Thursday, July 05, 2007
Glastonbury
Originally published on the Brighton Argus Website
Brighton’s reputation as one of the UK’s most up for it cities precedes it. So it’s no surprise that come Thursday afternoon a fair cross section of our premier caners and party monsters are all present and incorrect at Glastonbury. The cop dodging free party/sound system pushers work the Green Fields and Lost Vagueness, representatives from Brighton’s many labels and club nights float around the Dance Village and our resident Indie promoters and scenesters lurk around the fringes of the smaller band tents and on site bars. It’s like a little bit of Brighton has decamped to Pilton for the weekend to keep things lively and truly, it’s a beautiful thing. There’s also a fair number of Brighton acts on the bill, The Kleptones, Brakes, The Pipettes, Kooks, Cakeboy, Longrange and inevitably Fatboy Slim all feature. As do the Maccabees who, playing second fiddle only to Hot Chip on Friday night in the John Peel tent, have evidently garnered legions of superfans. Whilst waiting for Super Furry Animals on Friday afternoon a large group of lads chance upon frontman Orlando stood just in front of us; back pats, handshakes and introductions are exchanged and Orlando, clearly already a master of the ‘grip and grin’ dutifully poses for some toe-curling mobile phone snaps, much to the amusement of his non-Maccabee mates who accompany him. Christ – I’m staring to sound like Jo Brooks already, huh? Well they told me this had to be Brighton related so I’m doing my best, alright?

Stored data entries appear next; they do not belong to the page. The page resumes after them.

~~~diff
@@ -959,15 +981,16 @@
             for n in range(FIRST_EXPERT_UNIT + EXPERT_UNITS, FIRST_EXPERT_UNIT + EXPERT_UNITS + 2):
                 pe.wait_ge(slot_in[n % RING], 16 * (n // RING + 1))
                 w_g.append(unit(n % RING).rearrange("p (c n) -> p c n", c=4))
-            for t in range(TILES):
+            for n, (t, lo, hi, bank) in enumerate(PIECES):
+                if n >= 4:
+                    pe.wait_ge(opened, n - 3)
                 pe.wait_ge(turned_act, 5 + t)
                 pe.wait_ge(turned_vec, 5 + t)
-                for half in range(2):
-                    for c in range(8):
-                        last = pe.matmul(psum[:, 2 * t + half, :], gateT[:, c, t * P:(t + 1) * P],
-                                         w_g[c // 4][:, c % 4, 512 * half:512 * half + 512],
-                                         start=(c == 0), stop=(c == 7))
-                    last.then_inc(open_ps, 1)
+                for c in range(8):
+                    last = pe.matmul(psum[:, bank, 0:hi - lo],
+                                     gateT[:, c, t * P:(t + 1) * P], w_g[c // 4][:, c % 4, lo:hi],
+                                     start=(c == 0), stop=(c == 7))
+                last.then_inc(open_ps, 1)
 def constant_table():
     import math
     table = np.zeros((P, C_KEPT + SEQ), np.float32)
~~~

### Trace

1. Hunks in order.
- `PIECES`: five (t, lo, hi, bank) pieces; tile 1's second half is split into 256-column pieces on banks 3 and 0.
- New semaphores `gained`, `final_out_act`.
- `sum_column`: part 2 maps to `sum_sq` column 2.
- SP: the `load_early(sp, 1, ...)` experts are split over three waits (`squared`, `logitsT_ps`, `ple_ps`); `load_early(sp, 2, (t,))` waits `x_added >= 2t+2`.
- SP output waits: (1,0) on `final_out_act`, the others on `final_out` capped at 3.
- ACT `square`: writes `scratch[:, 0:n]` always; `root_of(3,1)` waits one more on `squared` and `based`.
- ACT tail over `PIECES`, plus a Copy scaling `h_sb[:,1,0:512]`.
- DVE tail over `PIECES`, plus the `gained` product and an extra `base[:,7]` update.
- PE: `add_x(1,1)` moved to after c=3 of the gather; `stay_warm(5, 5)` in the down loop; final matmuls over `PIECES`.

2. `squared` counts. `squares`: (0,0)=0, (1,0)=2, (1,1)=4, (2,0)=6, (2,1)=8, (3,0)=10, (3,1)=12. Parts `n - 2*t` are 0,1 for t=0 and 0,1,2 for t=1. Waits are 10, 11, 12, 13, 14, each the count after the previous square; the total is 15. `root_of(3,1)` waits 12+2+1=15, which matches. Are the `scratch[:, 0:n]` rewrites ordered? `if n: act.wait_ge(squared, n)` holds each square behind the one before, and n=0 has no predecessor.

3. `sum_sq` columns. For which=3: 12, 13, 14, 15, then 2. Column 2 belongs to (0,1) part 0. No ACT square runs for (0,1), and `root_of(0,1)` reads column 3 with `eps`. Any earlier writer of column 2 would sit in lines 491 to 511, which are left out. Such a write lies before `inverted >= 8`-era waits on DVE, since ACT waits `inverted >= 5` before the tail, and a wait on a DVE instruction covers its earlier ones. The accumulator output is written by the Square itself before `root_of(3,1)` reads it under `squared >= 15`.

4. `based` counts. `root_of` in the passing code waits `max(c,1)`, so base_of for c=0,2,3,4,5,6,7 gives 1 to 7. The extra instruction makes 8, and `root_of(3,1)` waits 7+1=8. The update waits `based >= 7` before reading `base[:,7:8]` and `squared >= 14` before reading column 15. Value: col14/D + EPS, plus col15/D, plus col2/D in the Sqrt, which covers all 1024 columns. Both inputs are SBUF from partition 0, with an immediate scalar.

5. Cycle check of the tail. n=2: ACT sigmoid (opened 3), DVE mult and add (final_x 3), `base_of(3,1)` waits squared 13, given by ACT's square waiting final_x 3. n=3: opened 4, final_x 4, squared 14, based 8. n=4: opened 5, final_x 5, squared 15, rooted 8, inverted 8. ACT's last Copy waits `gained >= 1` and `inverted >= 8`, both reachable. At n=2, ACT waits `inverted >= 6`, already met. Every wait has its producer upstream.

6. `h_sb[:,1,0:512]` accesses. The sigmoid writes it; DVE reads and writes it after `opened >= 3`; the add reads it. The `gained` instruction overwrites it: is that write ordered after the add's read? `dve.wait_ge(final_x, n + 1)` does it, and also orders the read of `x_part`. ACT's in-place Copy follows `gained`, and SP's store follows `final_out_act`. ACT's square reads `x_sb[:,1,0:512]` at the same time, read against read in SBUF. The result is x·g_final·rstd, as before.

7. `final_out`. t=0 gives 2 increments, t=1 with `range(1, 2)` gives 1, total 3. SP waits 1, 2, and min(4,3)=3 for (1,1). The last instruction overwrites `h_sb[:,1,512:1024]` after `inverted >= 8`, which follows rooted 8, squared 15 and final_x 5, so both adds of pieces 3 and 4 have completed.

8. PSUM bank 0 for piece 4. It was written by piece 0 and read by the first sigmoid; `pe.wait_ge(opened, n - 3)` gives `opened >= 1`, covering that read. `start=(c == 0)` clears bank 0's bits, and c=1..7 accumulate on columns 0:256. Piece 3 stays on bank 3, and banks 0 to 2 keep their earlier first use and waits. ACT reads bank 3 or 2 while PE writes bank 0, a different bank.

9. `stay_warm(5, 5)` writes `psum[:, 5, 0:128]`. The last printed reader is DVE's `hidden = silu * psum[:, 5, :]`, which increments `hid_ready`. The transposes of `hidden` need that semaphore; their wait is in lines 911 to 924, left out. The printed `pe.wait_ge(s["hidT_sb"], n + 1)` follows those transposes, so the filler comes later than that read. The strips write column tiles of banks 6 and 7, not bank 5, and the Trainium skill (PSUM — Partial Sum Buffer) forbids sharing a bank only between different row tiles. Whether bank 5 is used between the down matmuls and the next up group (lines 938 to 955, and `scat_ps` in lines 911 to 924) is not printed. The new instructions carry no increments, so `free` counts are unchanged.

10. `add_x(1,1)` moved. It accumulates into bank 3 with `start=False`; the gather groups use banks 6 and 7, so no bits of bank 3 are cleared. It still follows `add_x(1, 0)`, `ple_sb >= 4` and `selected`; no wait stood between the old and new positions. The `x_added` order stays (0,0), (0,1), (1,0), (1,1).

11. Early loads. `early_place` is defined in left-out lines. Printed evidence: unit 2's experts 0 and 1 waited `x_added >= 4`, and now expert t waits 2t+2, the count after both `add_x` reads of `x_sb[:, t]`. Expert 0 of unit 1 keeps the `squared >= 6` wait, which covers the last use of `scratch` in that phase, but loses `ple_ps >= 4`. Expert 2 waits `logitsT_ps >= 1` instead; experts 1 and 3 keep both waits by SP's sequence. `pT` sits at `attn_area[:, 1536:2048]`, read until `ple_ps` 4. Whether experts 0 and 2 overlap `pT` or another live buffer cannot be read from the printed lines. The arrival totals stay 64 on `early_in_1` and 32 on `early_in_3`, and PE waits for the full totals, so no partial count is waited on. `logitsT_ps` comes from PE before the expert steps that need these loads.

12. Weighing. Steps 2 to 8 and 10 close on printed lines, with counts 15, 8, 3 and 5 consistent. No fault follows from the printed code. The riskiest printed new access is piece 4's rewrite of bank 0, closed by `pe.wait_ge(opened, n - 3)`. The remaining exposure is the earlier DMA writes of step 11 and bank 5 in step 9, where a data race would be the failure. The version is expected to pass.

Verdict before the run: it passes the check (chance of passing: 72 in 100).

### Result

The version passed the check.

Glastonbury is all about extremes. Polar extremes. At any given moment you could be watching a world class act like Arcade Fire whipping crowds of thousands into mass delirium with a wrought, hyper-intense scamper through their back catalogue. Whilst on the other side of the site, a man receiving an on stage enema is having much the same effect on a leaky tent of just a hundred. One moment you’re knackered, the next you’re euphoric, one moment you’re mind is drifting – desperately searching for something to occupy it - the next you’re arrested by the spectacle of a pack of twenty uniformed, kazoo toting scousers blasting out brass classics in unison. This constant oscillation between extremes is rammed home early on Saturday morning: Watching the Pipettes open the Main stage I experience the most peculiar of sensations finding myself getting sunburnt on my right cheek whilst simultaneously getting rained on on the other. It’s like this all weekend……
Eventually you adjust and surrender yourself to a sensory assault from all angles. Only then can you relax and properly enjoy yourself. Of course the seemingly relentless showers and ceaseless trudging through acres of brown filth erode a little bit of the atmos. But if us Brits are good at one thing – it’s getting royally spangled in spite of everything and this is always in evidence at Glastonbury. Plus, the discerning music fan can’t really go wrong with the stunning array of talent on offer. My personal highlights include The Hold Steady whose vile marriage of Bruces Hornsby and Springsteen would normally have me reaching for the valium, but in wowing a rammed tent of die-hards their power is undeniable. Patrick Wolf, The Gossip, The Cribs, Meat Katie and The Rakes also delight but the band of the Festival Award must go to !!! for dispensing with a classic ‘right time right place’ Saturday night second headliner. One day these nutty New Yorkers will stir a killer chorus into their druggy, gloopy tune soup and the world will have to contend with a monster groove machine of a band to rival prime time ‘Mondays or even Talking Heads at their most hypnotic. And I for one will be down the front at Glastonbury, pear cider in one hand, God knows what else in the other to witness it. Rain or shine.